I can’t fault the decision by Khan. It’s a change that has come as a result of passenger feedback and surely that means people using TfL services daily will be happy with it. The question is, can actions like this make a difference when we’re consistently bombarded with images and advertising from other angles, especially online?
Graeme Craig, Commercial Development Director for TfL, said: 'Advertising on our network is unlike TV, online and print media. Our customers cannot simply switch off or turn a page if an advertisement offends or upsets them and we have a duty to ensure the copy we carry reflects that unique environment.' This is very true. If we disagree with advertising we see in magazines or on TV, we can switch off or stop reading. What can you do if giant tube billboards are making you feel like crap? Walk two hours to work? No chance. Public transport is exactly what it says on the tin: a public service. Even thinking about the numbers of children and young people using the tube and London buses every day to get to school, imagine how they could be affected by this inherent judgment bouncing off the walls at them.

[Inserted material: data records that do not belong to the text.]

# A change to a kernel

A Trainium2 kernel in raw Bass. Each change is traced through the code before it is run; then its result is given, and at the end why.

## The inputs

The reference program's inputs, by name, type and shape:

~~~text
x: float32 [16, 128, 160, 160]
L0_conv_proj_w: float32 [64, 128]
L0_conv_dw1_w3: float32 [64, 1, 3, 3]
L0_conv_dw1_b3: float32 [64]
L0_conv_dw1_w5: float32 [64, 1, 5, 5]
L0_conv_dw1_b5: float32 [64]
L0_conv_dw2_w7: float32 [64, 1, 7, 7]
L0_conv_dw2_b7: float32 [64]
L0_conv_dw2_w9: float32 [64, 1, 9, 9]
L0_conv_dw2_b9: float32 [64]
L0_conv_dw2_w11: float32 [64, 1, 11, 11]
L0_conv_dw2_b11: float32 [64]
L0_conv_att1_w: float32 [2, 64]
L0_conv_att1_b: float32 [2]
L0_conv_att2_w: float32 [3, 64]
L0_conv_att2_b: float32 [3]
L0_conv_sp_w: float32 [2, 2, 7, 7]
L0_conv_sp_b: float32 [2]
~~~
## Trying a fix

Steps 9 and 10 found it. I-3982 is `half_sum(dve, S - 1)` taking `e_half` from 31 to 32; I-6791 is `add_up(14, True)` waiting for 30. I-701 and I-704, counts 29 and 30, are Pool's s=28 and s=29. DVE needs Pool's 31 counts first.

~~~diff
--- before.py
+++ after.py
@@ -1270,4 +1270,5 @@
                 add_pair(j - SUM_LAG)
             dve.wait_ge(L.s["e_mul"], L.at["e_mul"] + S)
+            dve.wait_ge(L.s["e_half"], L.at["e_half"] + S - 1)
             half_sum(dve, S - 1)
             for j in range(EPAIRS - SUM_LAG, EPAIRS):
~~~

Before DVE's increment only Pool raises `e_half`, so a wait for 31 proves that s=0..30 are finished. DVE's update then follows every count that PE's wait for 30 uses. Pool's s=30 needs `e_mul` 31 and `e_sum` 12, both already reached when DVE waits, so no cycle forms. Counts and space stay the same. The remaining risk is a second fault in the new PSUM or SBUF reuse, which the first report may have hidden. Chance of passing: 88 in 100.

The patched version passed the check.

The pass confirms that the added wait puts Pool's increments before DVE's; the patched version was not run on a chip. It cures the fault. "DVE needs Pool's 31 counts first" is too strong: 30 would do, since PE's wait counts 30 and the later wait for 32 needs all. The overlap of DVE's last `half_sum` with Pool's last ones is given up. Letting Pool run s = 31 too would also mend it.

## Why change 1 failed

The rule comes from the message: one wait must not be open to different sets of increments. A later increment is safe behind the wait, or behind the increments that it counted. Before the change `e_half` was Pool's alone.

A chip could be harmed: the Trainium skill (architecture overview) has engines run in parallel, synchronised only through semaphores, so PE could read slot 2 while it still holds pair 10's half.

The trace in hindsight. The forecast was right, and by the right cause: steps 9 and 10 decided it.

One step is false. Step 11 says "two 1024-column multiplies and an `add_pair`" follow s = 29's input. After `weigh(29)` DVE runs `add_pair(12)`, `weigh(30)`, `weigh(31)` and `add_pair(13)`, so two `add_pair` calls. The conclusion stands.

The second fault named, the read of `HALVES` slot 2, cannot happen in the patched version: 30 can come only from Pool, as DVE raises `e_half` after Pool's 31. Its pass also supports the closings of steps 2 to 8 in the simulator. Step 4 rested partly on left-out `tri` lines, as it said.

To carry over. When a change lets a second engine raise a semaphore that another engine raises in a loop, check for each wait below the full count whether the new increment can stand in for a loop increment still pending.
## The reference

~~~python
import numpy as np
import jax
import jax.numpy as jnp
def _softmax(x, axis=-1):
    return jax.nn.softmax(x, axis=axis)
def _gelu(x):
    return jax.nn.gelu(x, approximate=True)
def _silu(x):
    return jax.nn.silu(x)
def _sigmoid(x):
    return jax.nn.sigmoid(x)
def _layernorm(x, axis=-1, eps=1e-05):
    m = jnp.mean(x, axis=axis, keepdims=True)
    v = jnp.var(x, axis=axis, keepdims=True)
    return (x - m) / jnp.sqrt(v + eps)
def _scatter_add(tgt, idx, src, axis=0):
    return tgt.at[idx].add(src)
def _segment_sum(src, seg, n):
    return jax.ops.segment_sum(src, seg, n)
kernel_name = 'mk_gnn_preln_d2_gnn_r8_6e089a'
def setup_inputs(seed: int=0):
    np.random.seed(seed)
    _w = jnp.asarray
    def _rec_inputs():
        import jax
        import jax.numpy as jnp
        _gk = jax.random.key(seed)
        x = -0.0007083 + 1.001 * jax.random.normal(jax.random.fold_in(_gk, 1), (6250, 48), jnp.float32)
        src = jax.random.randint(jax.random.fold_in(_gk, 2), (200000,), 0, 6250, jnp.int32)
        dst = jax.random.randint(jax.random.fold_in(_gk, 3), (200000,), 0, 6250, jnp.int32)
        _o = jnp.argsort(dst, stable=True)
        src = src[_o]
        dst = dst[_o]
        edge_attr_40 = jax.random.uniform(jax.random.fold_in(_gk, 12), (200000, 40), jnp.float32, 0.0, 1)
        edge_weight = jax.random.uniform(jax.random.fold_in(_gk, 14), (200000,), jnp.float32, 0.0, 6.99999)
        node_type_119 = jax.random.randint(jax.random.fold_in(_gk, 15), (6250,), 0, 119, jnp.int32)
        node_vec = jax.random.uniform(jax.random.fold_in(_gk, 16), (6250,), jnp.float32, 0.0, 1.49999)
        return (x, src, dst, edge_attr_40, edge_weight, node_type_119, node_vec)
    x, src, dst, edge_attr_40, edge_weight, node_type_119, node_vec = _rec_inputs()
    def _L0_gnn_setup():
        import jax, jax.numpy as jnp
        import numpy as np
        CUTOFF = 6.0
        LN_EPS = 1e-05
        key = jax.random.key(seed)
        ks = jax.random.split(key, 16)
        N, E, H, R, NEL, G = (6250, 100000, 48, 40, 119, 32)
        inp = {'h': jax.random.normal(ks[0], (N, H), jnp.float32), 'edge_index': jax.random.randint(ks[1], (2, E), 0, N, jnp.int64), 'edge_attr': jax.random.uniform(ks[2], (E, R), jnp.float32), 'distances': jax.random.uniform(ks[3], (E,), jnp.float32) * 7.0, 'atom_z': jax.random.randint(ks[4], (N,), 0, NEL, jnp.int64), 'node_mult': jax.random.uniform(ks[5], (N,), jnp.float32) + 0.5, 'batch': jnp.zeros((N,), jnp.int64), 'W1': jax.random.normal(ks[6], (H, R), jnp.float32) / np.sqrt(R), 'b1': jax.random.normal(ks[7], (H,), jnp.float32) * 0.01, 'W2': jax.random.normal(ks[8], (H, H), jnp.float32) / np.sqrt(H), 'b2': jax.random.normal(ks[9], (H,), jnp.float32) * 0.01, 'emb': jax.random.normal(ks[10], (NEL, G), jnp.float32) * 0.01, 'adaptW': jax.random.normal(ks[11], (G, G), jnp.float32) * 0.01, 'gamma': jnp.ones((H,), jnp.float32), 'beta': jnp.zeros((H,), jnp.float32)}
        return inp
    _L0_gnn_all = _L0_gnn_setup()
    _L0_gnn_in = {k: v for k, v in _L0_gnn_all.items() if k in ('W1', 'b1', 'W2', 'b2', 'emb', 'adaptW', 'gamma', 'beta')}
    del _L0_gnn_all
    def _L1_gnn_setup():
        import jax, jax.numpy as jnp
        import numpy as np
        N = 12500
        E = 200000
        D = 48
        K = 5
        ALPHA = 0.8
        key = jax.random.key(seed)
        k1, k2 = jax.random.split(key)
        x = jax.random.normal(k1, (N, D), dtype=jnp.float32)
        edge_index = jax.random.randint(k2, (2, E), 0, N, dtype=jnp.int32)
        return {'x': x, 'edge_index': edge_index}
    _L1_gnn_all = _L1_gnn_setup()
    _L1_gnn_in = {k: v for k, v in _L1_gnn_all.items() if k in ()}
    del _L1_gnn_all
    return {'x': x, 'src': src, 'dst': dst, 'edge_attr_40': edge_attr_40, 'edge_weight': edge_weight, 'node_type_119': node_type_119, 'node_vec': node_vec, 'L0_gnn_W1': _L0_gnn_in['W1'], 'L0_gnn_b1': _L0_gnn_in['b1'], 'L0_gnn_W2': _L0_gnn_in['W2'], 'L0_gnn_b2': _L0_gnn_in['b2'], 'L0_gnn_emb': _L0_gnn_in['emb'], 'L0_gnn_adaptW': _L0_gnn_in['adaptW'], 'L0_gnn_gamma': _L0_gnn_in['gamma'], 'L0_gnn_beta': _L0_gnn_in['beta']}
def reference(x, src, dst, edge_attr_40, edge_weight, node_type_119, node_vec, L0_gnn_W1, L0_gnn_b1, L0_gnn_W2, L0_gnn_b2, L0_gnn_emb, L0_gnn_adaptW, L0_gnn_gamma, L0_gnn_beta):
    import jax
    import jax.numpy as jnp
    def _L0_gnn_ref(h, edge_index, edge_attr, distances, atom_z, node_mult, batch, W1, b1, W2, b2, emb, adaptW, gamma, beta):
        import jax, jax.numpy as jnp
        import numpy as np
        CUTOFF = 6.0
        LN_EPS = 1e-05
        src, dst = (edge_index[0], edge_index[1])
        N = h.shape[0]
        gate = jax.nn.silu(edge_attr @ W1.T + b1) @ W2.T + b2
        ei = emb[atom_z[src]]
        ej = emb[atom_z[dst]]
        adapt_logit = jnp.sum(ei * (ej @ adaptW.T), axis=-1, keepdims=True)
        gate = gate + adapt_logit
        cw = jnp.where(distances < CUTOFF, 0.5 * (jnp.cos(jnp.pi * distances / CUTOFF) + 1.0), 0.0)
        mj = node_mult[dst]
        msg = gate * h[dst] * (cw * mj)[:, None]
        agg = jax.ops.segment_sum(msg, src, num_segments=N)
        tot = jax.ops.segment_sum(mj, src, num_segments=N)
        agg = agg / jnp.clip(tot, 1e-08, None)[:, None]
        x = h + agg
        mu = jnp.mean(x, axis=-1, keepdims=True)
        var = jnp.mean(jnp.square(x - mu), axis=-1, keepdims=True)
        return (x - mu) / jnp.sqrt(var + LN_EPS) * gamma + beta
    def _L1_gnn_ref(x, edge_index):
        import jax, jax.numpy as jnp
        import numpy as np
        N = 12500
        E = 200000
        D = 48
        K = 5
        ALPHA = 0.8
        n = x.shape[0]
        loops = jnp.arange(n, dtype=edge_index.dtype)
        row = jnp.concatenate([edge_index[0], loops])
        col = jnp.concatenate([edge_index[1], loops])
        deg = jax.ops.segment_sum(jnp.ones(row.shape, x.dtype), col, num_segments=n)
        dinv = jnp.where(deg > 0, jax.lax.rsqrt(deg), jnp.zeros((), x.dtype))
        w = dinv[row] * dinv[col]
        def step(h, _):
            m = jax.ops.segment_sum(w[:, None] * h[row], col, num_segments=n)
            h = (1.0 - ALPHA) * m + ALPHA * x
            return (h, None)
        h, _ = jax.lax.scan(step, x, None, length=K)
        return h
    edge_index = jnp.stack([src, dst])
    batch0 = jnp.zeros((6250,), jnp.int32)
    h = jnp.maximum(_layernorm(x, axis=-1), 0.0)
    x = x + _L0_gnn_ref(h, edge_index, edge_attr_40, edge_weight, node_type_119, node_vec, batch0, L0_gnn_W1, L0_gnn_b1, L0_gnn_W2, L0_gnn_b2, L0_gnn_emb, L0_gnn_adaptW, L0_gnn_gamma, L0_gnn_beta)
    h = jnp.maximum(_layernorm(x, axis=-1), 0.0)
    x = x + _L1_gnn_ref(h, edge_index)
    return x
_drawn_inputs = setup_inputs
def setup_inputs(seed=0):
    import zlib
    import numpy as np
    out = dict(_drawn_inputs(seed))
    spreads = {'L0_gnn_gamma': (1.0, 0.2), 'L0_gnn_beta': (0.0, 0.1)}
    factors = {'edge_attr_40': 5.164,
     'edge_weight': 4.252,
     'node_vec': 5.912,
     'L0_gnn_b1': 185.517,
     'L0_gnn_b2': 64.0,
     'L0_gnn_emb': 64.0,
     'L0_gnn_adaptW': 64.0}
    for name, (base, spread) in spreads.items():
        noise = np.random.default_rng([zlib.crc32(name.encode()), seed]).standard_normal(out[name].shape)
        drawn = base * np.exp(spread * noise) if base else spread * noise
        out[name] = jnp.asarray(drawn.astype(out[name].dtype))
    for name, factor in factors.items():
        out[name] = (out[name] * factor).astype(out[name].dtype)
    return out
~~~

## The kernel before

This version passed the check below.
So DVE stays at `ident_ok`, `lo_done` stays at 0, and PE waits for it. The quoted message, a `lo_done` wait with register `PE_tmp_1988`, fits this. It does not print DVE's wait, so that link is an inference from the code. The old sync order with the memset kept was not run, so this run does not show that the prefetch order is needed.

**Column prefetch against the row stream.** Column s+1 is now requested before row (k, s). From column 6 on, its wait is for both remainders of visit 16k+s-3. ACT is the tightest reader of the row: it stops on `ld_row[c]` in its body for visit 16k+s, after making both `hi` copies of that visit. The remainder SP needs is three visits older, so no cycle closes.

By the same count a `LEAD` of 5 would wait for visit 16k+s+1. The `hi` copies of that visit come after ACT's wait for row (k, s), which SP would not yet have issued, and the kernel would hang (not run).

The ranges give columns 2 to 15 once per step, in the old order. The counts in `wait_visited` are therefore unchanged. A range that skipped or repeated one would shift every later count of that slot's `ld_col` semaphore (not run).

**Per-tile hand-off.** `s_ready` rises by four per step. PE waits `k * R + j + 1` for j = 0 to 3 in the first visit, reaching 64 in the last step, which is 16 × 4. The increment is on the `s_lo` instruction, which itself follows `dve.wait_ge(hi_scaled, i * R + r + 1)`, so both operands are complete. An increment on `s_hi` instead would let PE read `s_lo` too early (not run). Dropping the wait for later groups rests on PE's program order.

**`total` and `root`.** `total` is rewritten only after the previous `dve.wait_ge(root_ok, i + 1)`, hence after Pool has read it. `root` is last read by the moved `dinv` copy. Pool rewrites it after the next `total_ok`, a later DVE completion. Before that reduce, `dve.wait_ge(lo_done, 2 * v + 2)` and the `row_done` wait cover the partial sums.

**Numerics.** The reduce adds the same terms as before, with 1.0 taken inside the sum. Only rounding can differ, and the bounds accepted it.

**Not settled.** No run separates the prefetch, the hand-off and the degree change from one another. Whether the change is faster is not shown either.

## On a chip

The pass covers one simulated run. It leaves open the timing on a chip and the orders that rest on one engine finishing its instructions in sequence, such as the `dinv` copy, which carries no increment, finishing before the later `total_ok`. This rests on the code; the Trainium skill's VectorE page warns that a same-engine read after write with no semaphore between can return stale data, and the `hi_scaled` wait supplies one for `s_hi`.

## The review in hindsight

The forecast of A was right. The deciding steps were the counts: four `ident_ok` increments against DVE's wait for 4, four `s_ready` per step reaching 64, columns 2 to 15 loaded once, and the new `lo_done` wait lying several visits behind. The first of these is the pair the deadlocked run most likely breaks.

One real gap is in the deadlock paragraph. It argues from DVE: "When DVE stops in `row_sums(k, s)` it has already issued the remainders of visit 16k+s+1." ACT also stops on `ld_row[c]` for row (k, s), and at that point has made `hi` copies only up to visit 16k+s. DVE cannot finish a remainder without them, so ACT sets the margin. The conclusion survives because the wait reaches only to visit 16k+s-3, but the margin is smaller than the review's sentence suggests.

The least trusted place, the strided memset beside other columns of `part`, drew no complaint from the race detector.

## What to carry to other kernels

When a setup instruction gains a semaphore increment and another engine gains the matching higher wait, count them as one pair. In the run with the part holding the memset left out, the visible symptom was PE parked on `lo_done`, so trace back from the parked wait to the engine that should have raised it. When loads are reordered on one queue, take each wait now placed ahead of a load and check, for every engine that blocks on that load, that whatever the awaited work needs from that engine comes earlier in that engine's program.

Social media is a completely different arena but does need to be thought of in this way. Consider this tube advert ban and how London’s mayor and transport network are thinking about the mental health of their passengers. Do you afford yourself the same level of care online? There’s nothing wrong with following people who you aspire to be like, or even look like, but what effect is this having on you day to day? Are the goals they make you strive for realistic? We make the decisions ourselves when it comes to our social networks; choosing which accounts we want to make up our morning scrolls. Perhaps this is a good time to think about your followed accounts and whether they make you feel better or worse.